The ECB raised its baseline interest rate earlier this week, doing so, it said, in response to the jump in energy prices, which has driven inflation above 3% in the eurozone. Inflation in the rest of the economy—and it’s the same in the US and in the rest of the OECD-esque economies—remains largely muted and under control except to the extent energy costs percolate through them, impacting personal and commercial transportation and shipping, food production, manufacturing, and so on. It’s energy inflation that’s at the core of inflation in today’s overall economy, not a broad excess demand or supply deficiency.
So, I wonder.
When a central bank raises its baseline interest rate, it’s using, if not a cudgel, at least a two-handed sword to address a problem. That’s appropriate, when the problem is broad. But if the problem is narrow, a dagger would seem more appropriate (to continue the metaphor, or perhaps a scalpel, to soften the imagery a little).
Today’s inflationary problem seems narrow, for all its broad effect. It’s energy that’s causing the overall inflation. If raising interest rates is the way to combat inflation, what if a central bank were to raise interest rates only on basic energy production—oil, natural gas, and coal at their input stage, and solar and wind facilities at their component manufacture stage—while leaving its otherwise baseline interest rate unchanged for the rest of the economy?

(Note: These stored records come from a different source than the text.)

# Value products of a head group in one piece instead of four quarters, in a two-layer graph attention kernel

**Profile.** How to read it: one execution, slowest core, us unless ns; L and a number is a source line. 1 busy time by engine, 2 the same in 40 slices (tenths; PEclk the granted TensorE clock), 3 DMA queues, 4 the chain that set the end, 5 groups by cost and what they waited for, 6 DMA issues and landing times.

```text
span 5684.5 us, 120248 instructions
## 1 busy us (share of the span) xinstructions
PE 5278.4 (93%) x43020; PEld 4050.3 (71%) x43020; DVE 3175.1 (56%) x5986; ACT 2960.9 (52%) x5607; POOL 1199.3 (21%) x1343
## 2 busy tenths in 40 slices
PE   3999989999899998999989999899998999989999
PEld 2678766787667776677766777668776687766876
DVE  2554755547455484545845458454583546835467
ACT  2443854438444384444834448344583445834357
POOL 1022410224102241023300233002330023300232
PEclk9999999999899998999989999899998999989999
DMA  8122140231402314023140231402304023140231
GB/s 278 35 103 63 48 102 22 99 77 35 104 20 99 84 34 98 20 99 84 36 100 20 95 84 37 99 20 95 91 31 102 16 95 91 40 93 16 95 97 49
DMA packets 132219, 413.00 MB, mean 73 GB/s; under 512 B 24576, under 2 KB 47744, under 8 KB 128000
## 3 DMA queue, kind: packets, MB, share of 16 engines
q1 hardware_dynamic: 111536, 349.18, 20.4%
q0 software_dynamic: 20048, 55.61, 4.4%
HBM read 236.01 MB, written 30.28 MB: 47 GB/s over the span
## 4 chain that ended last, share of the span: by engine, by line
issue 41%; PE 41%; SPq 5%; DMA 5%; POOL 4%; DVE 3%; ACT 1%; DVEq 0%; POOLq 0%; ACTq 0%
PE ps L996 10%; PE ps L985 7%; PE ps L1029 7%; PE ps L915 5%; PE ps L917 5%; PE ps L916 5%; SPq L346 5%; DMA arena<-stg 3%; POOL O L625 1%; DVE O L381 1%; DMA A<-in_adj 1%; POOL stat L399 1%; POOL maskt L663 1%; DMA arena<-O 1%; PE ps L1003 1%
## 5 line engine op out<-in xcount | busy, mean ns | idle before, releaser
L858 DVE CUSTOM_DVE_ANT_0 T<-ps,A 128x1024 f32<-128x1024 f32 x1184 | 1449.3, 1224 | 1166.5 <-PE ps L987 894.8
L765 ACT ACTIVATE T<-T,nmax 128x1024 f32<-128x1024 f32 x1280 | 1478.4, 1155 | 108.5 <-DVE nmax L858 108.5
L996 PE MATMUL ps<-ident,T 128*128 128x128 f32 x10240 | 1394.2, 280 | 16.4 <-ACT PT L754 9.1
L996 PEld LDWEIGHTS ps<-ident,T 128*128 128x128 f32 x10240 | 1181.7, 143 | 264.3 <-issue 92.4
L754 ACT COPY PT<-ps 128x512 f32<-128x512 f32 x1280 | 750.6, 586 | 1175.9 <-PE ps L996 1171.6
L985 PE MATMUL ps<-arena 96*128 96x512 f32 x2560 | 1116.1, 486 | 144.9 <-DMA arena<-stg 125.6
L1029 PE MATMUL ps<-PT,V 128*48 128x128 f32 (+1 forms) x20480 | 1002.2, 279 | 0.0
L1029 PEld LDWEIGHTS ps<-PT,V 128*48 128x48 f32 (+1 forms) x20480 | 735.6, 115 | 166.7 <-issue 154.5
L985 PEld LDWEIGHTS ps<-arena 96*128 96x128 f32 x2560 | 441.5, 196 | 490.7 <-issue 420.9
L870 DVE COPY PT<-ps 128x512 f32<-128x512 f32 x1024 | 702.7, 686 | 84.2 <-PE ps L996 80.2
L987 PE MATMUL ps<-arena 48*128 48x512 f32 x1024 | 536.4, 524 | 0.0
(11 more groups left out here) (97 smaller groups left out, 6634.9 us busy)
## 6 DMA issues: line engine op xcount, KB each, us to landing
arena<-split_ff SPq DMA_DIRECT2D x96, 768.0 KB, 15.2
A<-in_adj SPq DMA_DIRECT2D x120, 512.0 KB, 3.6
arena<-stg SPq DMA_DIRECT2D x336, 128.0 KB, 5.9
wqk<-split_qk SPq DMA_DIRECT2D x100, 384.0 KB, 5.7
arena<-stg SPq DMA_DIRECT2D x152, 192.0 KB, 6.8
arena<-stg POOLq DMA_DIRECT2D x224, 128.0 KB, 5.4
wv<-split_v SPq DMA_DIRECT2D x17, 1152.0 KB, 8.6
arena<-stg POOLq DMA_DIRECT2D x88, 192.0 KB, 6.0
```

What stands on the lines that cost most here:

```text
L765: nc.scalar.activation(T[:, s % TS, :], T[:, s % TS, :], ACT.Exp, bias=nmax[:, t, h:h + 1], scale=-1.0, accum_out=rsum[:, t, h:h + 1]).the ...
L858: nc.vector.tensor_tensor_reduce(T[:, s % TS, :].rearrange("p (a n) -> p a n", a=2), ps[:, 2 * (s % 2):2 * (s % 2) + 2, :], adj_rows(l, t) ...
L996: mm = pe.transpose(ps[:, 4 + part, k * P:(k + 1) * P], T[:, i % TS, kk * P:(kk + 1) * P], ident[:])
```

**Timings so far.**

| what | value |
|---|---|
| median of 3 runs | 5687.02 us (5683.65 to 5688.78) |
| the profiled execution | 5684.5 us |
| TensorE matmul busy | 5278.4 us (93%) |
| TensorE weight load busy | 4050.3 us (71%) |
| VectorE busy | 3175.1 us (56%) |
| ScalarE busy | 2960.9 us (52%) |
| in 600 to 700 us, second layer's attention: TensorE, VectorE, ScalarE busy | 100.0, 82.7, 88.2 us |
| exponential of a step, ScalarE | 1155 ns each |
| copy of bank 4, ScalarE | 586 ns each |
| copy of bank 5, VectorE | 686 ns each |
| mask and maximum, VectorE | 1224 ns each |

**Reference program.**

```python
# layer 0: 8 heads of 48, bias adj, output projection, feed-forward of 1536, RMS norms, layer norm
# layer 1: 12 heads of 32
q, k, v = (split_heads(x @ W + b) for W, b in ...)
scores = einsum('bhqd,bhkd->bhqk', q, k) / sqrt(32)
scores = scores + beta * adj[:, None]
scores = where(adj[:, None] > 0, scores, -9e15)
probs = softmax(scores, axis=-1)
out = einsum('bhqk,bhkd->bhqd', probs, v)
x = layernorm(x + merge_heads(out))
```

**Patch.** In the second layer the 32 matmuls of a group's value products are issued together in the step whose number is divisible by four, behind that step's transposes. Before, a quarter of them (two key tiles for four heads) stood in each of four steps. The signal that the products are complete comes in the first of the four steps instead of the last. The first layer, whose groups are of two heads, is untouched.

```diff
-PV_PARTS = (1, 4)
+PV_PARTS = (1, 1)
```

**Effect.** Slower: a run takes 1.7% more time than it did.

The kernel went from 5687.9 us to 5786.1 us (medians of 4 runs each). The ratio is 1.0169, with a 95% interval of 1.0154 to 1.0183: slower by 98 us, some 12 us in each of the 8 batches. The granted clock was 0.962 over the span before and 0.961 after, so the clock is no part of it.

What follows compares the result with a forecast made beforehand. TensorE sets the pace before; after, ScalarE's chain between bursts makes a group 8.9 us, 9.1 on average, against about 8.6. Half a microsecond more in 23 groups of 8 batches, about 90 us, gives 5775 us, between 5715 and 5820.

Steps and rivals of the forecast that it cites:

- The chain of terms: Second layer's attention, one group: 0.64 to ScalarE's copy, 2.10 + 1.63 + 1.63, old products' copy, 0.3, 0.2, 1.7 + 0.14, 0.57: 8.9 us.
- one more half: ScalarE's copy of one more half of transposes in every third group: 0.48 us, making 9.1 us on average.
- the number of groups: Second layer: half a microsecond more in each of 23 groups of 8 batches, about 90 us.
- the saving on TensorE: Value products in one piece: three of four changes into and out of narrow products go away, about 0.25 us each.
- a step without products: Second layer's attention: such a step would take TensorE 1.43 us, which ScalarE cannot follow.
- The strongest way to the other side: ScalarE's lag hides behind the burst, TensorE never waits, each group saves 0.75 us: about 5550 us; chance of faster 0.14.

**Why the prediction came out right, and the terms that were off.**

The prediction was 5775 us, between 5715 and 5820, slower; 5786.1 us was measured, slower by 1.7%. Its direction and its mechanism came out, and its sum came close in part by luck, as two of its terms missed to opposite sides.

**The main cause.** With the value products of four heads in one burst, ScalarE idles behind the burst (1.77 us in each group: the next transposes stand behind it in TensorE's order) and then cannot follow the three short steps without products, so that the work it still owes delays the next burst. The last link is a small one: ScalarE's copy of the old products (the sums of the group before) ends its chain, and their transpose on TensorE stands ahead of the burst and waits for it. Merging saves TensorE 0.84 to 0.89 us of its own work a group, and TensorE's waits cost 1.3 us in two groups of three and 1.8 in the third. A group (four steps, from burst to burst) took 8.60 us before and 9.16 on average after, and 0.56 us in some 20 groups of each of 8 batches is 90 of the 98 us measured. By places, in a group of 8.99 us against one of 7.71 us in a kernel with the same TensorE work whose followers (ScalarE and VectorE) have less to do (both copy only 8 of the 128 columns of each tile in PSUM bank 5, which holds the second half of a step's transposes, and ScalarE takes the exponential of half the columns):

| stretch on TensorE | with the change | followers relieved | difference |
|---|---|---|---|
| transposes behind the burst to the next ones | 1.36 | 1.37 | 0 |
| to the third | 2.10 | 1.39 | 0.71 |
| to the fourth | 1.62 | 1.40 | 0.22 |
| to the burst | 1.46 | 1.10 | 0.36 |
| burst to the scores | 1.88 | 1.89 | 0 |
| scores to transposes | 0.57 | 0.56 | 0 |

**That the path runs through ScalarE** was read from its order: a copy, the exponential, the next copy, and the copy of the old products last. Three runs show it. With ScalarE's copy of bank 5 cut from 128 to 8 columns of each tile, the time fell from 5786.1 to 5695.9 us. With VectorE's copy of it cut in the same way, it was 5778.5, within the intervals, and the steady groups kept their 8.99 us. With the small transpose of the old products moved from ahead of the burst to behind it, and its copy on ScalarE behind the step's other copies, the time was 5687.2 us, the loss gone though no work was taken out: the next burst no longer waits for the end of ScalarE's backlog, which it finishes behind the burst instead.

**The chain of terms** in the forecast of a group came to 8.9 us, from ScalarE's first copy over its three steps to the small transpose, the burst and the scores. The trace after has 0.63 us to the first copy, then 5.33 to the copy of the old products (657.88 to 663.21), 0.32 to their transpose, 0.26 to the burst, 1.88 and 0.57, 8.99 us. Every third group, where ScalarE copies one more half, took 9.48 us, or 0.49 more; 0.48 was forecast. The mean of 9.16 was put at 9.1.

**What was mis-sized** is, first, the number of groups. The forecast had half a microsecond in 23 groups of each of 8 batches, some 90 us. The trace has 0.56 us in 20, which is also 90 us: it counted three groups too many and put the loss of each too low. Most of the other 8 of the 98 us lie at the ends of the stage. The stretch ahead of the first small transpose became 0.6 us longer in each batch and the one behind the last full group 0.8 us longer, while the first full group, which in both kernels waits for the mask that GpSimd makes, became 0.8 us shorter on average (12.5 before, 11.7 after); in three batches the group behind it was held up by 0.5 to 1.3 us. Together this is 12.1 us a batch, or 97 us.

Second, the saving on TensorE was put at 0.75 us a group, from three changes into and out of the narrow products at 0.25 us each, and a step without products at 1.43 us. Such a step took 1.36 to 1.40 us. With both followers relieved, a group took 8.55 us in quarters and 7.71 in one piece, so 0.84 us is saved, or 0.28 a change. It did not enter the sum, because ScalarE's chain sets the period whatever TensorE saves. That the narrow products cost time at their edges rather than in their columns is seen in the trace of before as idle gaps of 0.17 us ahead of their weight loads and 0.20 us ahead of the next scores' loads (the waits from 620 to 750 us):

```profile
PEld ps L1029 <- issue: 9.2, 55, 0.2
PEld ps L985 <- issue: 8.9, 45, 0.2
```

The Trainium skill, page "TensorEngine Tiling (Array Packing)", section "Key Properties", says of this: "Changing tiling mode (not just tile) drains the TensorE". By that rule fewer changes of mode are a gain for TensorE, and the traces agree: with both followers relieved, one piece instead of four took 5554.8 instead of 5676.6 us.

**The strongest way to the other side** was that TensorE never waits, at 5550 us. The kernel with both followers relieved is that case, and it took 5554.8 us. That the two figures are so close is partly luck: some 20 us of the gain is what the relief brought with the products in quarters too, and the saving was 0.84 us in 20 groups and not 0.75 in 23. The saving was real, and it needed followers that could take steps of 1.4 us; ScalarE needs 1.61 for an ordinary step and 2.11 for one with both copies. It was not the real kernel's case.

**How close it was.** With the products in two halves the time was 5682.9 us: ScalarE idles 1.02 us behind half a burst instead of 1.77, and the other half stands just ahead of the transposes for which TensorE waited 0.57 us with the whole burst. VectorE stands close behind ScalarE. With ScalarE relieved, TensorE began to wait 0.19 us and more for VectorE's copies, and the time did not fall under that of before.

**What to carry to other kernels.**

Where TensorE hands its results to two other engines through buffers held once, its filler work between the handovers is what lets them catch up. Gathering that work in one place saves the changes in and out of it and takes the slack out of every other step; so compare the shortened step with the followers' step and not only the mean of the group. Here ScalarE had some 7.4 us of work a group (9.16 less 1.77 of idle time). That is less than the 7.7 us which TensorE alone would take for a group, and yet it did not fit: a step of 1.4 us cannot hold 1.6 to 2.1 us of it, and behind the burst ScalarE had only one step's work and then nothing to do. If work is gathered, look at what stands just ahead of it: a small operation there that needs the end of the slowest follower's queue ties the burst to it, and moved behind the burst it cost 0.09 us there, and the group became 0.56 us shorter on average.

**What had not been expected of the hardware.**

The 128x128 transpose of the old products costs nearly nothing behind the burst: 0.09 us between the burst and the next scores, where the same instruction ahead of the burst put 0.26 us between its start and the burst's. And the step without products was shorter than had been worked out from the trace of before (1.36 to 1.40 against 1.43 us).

Clearly that would take some restructuring of its baseline interest control, separating out energy from the rest of an economy. That might demand legislative support. But there’s no reason a farmer should have to pay a higher interest to borrow to get his seed for next year, when it’s core energy that is impacting the cost of his money and not a shortage of seed or a flood of farmers into the market for that seed. It’s the same for folks borrowing to buy a house or car and for those building houses and factories. It’s underlying energy, not a shortage of labor or a spike in buyers, that’s inflating the cost of their money.
On the other hand, raising interest rates on basic energy production would reduce the amount of energy produced. That would lead to reductions in the supply of all the things to which energy is central in their production. The demand for energy is pretty inelastic in a modern economy—it’s going to be produced, within broad limits, regardless of price, and that price increase still is going to percolate through an economy.
So I wonder (still I wonder). It seems to me that targeting the inputs to energy production—crude oil, natural gas coming out of the well, coal leaving the mine, metals arriving at the solar panel or windmill factory while leaving rates on the rest of an economy alone would reduce inflation growth in the rest of the economy while limiting supply deficiencies more than does raising interest rates all across an economy.